- Opening Delimiter -

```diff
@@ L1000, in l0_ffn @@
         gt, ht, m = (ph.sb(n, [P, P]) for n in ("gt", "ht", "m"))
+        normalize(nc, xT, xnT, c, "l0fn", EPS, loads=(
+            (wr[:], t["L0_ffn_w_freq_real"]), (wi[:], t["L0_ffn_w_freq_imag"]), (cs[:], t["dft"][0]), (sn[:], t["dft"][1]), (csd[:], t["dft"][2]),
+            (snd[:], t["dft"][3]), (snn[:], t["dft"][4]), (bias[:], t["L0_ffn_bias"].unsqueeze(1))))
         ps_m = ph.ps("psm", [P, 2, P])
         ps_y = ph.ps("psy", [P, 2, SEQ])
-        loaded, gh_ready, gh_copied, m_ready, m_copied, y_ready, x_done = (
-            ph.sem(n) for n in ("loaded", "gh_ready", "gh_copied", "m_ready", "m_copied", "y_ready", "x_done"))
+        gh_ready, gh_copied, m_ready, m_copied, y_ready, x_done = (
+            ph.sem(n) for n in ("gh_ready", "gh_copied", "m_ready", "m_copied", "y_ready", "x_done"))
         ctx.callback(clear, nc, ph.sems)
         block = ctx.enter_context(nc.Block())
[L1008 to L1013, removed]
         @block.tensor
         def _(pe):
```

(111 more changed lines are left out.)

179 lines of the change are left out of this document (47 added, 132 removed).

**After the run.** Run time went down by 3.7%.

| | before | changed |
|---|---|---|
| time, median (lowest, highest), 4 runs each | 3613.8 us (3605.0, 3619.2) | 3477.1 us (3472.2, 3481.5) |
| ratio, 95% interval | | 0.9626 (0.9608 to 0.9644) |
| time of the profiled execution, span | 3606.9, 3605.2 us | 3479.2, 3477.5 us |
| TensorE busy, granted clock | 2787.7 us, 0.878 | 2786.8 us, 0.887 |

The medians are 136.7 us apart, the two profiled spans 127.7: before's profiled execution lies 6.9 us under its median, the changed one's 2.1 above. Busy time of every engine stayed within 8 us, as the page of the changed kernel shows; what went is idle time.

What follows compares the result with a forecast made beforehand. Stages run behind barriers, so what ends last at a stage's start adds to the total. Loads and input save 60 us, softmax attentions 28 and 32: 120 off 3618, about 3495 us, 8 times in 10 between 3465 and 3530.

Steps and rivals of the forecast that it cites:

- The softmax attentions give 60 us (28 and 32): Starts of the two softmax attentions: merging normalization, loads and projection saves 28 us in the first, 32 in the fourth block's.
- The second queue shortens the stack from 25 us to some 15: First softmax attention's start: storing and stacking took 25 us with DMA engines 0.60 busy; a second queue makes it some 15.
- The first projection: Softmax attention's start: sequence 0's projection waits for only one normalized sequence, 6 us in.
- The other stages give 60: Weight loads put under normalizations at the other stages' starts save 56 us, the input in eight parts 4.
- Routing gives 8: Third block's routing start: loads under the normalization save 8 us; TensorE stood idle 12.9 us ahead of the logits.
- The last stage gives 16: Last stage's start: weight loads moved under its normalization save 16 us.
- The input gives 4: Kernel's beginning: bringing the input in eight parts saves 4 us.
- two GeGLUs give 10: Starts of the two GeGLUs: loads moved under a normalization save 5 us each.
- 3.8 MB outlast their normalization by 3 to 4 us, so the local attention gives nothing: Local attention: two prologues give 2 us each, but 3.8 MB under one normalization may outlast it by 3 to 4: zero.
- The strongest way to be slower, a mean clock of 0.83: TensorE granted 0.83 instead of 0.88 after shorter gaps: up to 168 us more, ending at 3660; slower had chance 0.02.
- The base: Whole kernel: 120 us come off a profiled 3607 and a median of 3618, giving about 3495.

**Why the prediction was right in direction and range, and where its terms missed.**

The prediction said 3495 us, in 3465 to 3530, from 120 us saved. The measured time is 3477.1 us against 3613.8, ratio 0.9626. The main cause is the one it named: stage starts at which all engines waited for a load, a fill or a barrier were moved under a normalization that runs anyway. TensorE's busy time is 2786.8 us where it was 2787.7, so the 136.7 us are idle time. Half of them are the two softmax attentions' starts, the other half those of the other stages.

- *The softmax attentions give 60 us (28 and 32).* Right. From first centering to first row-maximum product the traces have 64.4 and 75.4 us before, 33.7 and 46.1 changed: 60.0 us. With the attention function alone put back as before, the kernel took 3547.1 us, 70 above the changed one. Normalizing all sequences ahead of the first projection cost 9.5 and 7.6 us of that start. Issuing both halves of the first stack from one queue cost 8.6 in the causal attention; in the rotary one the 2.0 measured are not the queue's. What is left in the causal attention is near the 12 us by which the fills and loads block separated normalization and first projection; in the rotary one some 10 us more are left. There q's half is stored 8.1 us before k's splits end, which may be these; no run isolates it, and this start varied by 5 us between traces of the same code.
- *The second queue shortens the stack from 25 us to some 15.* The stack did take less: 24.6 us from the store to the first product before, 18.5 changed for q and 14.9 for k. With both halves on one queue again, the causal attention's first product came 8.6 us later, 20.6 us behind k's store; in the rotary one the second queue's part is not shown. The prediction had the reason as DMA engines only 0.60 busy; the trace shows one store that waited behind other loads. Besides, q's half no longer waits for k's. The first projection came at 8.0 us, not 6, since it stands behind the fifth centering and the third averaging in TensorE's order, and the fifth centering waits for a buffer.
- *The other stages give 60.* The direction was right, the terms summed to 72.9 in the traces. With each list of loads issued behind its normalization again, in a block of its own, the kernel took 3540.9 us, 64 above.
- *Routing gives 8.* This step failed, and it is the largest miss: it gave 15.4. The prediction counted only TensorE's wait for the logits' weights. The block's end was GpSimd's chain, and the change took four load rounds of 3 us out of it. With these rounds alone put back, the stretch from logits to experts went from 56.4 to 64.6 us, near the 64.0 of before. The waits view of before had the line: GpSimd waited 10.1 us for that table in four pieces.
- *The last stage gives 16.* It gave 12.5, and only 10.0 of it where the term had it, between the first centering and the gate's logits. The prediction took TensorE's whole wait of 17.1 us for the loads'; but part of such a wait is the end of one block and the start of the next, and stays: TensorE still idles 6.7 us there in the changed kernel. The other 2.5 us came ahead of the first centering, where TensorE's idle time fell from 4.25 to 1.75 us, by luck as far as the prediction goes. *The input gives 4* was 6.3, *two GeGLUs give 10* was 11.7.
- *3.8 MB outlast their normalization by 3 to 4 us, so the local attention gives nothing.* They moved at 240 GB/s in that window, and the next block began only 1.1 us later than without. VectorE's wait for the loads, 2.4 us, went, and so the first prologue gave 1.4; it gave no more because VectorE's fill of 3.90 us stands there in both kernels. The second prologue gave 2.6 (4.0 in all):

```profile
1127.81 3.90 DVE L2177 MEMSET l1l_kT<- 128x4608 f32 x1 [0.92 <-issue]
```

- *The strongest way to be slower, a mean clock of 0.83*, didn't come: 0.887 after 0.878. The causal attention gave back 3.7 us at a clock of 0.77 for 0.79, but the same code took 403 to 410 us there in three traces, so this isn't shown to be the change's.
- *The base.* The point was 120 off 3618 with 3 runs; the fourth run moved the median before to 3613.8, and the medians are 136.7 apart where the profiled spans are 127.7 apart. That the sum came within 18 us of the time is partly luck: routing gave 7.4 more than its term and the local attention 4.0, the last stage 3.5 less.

- Closing Delimiter -

What you are asked to do: Find all lines in the records that hold the word "mean". Copy them.

Result of the task:
- The strongest way to be slower, a mean clock of 0.83: TensorE granted 0.83 instead of 0.88 after shorter gaps: up to 168 us more, ending at 3660; slower had chance 0.02.
- *The strongest way to be slower, a mean clock of 0.83*, didn't come: 0.887 after 0.878. The causal attention gave back 3.7 us at a clock of 0.77 for 0.79, but the same code took 403 to 410 us there in three traces, so this isn't shown to be the change's.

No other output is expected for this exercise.